President's Perspective October 2012
Scope of Practice: A Restricted Perspective
By Michelle L. Butterworth, DPM, FACFAS, President
While I love living in South Carolina, I do not enjoy its limited scope of practice for podiatric physicians. South Carolina law does not allow a podiatrist to perform ankle surgery and is one of only five states with such a restriction. I moved here in 1999 upon completion of my residency where I was trained in all aspects of foot and ankle surgery, but I chose to move here with the hope that the law would be changed, and I could utilize the full extent of my surgical training.
After 13 years of being intimately involved with the scope of practice battle for South Carolina, I can honestly say I have never been more wrong. We have lost every legislative battle, significant money, and are no better off than when I moved here.
We have educated the public and legislators on our education, training, and certification. We have done our grassroots campaigning. We made our PAC contributions. We met with the orthopaedists and tried to reach a compromise, even going so far as to require rearfoot certification, similar to what recently passed in New York. Bottom line: We have done all and given all that we could.
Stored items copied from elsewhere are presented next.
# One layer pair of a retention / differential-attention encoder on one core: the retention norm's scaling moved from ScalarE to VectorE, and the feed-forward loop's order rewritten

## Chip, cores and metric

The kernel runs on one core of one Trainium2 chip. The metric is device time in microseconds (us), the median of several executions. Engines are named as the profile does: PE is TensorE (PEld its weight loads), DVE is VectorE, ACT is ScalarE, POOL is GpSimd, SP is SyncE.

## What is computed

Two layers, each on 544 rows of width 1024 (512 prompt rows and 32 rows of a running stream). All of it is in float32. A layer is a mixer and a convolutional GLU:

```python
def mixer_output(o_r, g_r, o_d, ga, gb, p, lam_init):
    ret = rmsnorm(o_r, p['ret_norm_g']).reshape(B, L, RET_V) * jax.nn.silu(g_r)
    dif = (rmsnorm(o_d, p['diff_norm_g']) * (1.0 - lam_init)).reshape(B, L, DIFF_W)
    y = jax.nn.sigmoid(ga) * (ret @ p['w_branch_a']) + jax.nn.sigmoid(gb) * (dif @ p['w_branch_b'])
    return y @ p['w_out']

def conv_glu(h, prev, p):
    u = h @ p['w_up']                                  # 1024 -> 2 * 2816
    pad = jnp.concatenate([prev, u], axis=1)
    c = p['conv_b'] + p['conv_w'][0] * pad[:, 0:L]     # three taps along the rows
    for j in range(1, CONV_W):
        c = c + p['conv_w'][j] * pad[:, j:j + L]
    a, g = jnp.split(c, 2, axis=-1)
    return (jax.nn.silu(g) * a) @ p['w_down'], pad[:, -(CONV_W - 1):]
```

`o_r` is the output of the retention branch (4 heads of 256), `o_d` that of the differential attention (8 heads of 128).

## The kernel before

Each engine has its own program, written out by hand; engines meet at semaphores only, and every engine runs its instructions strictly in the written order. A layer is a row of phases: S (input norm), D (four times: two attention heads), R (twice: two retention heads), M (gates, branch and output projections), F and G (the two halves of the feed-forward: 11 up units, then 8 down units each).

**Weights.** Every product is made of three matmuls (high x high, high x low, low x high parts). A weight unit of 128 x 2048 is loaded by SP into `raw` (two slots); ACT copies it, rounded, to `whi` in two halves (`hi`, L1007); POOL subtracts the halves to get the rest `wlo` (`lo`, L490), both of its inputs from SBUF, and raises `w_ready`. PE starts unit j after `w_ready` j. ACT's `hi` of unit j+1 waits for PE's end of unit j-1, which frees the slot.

I say it’s time for a change of strategy. Let’s call it what it is: We are in an economic turf war– and always have been. And you see it in dozens of specialties: anesthesia, psychology, optometry, APRNs vs. MDs, and many others. It has nothing to do with our education, training, or patient safety. It’s a restriction of trade and I think it’s time to get the Federal Trade Commission (FTC) involved.
The FTC is a law enforcement agency charged by Congress with protecting the public against anticompetitive behavior and deceptive and unfair trade practices. When healthcare markets are competitive, consumers benefit from lower costs, better care, and more innovation. Restricted scope of practice acts preclude many podiatric surgeons from performing the full range of services that they were educated, licensed, and board certified to deliver, as well as restrict patient access to their services. Such anticompetitive measures limit competition, impair free markets for healthcare services, risk additional cost increases to our already costly healthcare system, and fail to improve patient safety.
By responding to state-based requests to evaluate state regulatory and legislative proposals that jeopardize or threaten patient access to quality healthcare, the FTC is fulfilling its duty to promote market competition and its benefits.
In just the past few months, the FTC has supported bills to make it simpler for APRNs to serve Kentucky and Louisiana health consumers by eliminating restricted practices. They have also recommended that the Maine Dental Board not impose certain restrictions to dental hygienists. And when the FTC fulfilled its duty, the American Medical Association criticized them, charging that the FTC shouldn’t interfere with states’ rights.
AMA President Jeremy Lazarus, MD, said the FTC does not have the clinical expertise to make judgments regarding the competency of healthcare professionals to perform medical procedures, stating that the “FTC staff are not experts in patient care or safety and should not offer advice on such matters.” If so, then I must ask, “What qualifies our state legislators as healthcare experts?”
I applaud the work of the FTC. Ensuring competition in healthcare is more important than ever as the U.S. seeks to identify and promote cost-effective, team-based models of healthcare delivery. As our population ages and healthcare needs expand, healthcare professionals, such as ACFAS surgeons, must be allowed to practice to the fullest extent of their education, training, licensure, and certification.
In the late 1970s the FTC overcame strong objections from the pharmaceutical industry and mandated generic prescribing. The sky did not fall on Pharma then, nor would the sky fall on any medical practitioner today if the FTC mandated free and unfettered patient access to healthcare practitioners who are, in fact, even better trained in their subspecialties than MDs.
It’s predicted there will be a huge shortage of healthcare practitioners when all Americans gain access to health insurance. If the AMA refuses to acknowledge that their 19th century vision of MDs being the only medical providers on the planet is outdated, then perhaps it’s time for the FTC to help them see the new realities of healthcare.